On the cubic Shimura lift to $\mathrm{PGL}(3)$: The fundamental lemma

Abstract

The classical Shimura correspondence lifts automorphic representations on the double cover of ${\mathrm{SL}}_2$ to automorphic representations on ${\mathrm{PGL}}_2$. Here we take key steps towards establishing a relative trace formula that would give a new global Shimura lift, from the triple cover of ${\mathrm{SL}}_3$ to ${\mathrm{PGL}}_3$, and also characterize the image of the lift.
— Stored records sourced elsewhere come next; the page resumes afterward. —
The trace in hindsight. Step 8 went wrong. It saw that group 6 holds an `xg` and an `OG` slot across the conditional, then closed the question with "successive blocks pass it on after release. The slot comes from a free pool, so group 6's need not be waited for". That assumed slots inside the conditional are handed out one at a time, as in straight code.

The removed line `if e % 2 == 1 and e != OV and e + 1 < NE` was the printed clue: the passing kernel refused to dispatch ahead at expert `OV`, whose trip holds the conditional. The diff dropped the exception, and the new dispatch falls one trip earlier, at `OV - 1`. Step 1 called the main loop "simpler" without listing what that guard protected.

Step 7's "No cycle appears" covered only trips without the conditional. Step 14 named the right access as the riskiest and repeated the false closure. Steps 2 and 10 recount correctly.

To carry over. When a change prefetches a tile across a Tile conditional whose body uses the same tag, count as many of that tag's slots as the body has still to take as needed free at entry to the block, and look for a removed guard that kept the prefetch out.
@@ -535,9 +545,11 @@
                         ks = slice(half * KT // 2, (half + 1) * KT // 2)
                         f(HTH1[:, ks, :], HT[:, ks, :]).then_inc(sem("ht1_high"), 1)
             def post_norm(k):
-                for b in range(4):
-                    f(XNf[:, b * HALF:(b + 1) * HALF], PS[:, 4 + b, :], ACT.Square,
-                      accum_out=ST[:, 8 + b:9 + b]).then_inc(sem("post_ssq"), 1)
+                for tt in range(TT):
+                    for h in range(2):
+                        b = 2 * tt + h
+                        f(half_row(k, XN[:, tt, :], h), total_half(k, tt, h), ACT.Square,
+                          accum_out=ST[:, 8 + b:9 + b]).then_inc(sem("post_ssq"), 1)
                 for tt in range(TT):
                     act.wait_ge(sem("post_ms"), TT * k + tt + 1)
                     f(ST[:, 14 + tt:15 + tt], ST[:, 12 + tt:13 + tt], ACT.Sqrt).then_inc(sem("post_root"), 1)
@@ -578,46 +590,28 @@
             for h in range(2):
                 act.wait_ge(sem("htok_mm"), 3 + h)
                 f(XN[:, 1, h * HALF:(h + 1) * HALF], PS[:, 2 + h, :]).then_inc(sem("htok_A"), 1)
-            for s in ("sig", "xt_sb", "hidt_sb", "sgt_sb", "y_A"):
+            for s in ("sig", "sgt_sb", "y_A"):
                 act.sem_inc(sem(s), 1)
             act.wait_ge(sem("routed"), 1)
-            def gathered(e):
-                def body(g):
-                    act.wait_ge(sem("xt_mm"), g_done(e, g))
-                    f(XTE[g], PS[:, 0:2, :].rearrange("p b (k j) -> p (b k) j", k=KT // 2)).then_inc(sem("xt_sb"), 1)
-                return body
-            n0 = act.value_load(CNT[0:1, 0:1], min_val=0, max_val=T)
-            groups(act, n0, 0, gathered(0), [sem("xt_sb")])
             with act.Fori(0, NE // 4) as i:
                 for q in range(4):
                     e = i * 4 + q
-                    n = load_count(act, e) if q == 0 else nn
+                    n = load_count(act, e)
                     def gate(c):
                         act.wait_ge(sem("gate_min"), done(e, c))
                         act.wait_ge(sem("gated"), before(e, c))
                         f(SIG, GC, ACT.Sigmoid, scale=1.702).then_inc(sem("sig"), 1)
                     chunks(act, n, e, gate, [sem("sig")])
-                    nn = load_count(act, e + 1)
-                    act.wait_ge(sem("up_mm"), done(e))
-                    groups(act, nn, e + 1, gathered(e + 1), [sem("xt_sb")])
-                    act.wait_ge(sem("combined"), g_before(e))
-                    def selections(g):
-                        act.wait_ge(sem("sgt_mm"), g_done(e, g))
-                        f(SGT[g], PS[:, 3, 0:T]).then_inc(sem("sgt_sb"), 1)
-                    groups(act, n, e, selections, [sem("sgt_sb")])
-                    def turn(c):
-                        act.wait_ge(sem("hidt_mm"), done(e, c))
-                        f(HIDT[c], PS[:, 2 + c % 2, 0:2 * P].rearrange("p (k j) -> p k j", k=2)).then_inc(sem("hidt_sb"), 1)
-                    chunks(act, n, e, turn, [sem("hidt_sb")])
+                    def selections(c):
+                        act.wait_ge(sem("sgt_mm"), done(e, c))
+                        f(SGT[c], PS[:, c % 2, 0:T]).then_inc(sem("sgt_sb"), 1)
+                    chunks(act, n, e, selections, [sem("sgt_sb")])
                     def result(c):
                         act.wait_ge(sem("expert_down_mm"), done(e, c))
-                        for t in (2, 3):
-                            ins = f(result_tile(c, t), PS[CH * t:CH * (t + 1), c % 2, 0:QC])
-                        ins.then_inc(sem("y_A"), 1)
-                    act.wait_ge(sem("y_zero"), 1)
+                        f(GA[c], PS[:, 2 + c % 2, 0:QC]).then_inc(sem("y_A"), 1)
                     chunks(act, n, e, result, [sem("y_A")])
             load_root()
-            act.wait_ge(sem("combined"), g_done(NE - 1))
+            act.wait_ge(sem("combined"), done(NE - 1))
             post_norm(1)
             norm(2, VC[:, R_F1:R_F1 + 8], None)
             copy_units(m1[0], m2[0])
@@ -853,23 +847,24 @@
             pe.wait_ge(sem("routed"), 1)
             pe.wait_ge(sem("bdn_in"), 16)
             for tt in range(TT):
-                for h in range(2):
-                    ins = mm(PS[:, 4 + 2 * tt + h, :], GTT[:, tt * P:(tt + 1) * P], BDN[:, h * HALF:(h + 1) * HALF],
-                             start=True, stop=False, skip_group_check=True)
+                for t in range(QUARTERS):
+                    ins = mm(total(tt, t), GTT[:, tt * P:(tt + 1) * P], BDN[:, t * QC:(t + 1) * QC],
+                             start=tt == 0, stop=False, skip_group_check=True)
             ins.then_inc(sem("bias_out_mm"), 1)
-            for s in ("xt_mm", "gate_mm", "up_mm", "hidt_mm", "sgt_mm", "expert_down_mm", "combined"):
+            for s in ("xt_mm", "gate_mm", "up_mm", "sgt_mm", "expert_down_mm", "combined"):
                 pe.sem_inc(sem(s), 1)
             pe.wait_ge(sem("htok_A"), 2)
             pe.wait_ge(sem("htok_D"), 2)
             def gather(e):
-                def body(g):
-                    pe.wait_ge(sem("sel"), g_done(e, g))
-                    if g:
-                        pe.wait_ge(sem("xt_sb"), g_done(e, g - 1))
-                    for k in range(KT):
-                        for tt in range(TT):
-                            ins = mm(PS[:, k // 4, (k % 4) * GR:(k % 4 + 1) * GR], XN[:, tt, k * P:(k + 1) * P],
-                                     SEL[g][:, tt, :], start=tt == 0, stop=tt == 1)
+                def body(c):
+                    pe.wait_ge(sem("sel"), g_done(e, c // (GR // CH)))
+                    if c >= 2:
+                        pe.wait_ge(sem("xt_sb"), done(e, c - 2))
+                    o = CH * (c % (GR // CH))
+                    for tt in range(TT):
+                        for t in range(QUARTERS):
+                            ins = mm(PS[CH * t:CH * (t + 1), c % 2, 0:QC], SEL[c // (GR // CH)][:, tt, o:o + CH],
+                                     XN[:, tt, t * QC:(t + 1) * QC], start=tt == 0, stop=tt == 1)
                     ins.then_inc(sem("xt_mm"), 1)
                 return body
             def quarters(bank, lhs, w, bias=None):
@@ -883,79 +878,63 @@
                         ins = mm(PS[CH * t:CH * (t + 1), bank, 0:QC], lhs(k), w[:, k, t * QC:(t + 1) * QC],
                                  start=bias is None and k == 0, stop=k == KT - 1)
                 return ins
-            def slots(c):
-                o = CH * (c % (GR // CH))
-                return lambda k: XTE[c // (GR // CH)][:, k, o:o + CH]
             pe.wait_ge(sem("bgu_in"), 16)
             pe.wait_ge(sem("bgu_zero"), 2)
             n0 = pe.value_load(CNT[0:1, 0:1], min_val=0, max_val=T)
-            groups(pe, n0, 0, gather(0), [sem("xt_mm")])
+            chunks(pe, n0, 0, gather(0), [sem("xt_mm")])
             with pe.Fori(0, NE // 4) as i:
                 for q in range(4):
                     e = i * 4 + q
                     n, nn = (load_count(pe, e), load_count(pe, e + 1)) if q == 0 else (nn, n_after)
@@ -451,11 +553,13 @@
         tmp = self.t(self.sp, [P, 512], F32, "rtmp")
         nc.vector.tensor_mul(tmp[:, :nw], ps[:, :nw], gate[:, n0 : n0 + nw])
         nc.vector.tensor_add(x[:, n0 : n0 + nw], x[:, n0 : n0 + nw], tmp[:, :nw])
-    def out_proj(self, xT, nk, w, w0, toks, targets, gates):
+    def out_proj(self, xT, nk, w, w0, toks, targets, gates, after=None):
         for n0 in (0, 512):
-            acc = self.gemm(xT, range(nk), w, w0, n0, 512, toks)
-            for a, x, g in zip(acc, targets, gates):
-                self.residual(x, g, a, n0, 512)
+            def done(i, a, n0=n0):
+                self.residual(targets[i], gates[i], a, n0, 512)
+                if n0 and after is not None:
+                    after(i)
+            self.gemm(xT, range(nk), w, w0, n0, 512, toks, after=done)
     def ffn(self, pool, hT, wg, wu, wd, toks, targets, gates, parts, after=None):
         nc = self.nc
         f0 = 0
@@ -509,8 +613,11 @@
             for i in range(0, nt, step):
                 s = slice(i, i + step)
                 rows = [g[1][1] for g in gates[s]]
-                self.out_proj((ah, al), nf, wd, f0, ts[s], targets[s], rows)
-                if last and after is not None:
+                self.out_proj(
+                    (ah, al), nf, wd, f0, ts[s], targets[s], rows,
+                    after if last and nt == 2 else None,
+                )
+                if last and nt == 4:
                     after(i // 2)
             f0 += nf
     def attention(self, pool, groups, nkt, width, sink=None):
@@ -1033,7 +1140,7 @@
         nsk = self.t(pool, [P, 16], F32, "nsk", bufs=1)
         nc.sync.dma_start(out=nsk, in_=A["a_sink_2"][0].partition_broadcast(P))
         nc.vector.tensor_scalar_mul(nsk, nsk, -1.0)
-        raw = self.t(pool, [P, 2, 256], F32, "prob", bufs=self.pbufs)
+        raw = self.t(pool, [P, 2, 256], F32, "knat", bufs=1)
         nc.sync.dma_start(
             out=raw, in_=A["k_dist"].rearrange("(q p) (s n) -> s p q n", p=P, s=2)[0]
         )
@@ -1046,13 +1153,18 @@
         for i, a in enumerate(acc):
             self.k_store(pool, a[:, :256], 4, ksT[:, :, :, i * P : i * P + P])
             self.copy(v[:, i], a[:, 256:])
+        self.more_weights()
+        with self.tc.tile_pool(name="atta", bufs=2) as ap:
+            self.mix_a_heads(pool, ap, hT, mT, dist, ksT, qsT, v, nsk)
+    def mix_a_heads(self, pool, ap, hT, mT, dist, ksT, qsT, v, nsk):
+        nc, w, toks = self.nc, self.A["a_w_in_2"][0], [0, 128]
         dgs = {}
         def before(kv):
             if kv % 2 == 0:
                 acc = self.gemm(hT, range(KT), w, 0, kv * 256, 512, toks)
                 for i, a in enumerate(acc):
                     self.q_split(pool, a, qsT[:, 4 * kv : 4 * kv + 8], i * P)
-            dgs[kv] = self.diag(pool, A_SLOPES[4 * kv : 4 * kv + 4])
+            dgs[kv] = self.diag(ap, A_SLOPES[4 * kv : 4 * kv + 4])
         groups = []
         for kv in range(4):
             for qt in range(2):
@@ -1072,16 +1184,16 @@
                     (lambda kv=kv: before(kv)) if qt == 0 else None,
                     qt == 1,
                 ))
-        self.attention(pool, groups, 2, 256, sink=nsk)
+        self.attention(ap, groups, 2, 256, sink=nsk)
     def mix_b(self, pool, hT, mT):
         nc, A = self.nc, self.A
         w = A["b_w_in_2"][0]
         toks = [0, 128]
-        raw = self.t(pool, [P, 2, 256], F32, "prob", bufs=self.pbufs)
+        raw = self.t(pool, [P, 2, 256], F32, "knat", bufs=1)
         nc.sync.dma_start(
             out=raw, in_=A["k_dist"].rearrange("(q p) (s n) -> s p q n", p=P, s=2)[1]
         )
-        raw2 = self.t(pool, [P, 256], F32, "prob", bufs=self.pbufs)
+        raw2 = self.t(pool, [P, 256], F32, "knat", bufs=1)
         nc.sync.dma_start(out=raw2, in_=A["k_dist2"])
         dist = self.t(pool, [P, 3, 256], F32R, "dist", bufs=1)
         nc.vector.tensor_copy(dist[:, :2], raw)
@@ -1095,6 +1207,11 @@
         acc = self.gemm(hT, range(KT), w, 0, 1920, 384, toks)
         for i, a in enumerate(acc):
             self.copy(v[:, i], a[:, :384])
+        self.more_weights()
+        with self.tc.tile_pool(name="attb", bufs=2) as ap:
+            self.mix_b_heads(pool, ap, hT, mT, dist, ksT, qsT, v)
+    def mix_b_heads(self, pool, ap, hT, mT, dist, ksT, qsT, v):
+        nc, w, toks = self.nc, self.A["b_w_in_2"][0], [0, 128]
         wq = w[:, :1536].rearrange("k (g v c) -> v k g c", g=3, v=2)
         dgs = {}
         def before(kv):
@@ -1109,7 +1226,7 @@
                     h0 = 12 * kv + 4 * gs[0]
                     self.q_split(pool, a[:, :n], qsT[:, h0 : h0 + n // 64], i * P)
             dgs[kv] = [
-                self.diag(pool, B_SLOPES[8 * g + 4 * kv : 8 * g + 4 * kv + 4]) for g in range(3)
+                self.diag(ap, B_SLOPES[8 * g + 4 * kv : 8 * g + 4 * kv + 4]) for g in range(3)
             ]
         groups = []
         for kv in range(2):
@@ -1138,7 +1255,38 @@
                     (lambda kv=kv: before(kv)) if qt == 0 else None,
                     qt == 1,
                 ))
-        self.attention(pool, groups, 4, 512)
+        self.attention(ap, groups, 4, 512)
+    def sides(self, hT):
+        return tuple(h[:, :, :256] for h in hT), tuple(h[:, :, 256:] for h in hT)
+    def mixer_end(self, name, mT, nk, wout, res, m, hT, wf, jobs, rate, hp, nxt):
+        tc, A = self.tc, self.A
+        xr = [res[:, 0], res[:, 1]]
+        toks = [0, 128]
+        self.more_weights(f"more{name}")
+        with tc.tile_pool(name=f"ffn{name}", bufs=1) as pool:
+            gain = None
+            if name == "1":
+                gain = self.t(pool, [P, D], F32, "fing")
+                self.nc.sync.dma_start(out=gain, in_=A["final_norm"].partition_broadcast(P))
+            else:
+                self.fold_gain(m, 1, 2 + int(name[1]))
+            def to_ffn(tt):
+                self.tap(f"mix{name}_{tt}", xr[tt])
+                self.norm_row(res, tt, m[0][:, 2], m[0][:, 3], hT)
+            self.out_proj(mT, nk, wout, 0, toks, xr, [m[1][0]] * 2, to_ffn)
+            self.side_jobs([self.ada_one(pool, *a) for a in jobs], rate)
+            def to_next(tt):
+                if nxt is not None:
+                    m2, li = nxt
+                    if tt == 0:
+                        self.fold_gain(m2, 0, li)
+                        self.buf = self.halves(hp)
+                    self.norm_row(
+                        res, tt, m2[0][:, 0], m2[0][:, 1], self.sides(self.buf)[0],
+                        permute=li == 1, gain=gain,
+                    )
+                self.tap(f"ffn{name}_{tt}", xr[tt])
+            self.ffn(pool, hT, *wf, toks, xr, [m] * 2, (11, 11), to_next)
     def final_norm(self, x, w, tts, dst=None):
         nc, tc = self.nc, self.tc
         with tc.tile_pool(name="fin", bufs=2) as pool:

The characterization would be through the non-vanishing of a certain global period involving a function in the space of the automorphic minimal representation ${\Theta }_{{\mathrm{SO}}_8}$ for split ${\mathrm{SO}}_8(\mathbb{A})$, consistent with a conjecture of Bump, Friedberg and Ginzburg (2001). In this paper, we first analyze a global distribution on ${\mathrm{PGL}}_3(\mathbb{A})$ involving this period and show that it is a sum of factorizable orbital integrals. The same is true for the Kuznetsov distribution attached to the triple cover of ${\mathrm{SL}}_3(\mathbb{A})$. We then match the corresponding local orbital integrals for the unit elements of the spherical Hecke algebras; that is, we establish the fundamental lemma.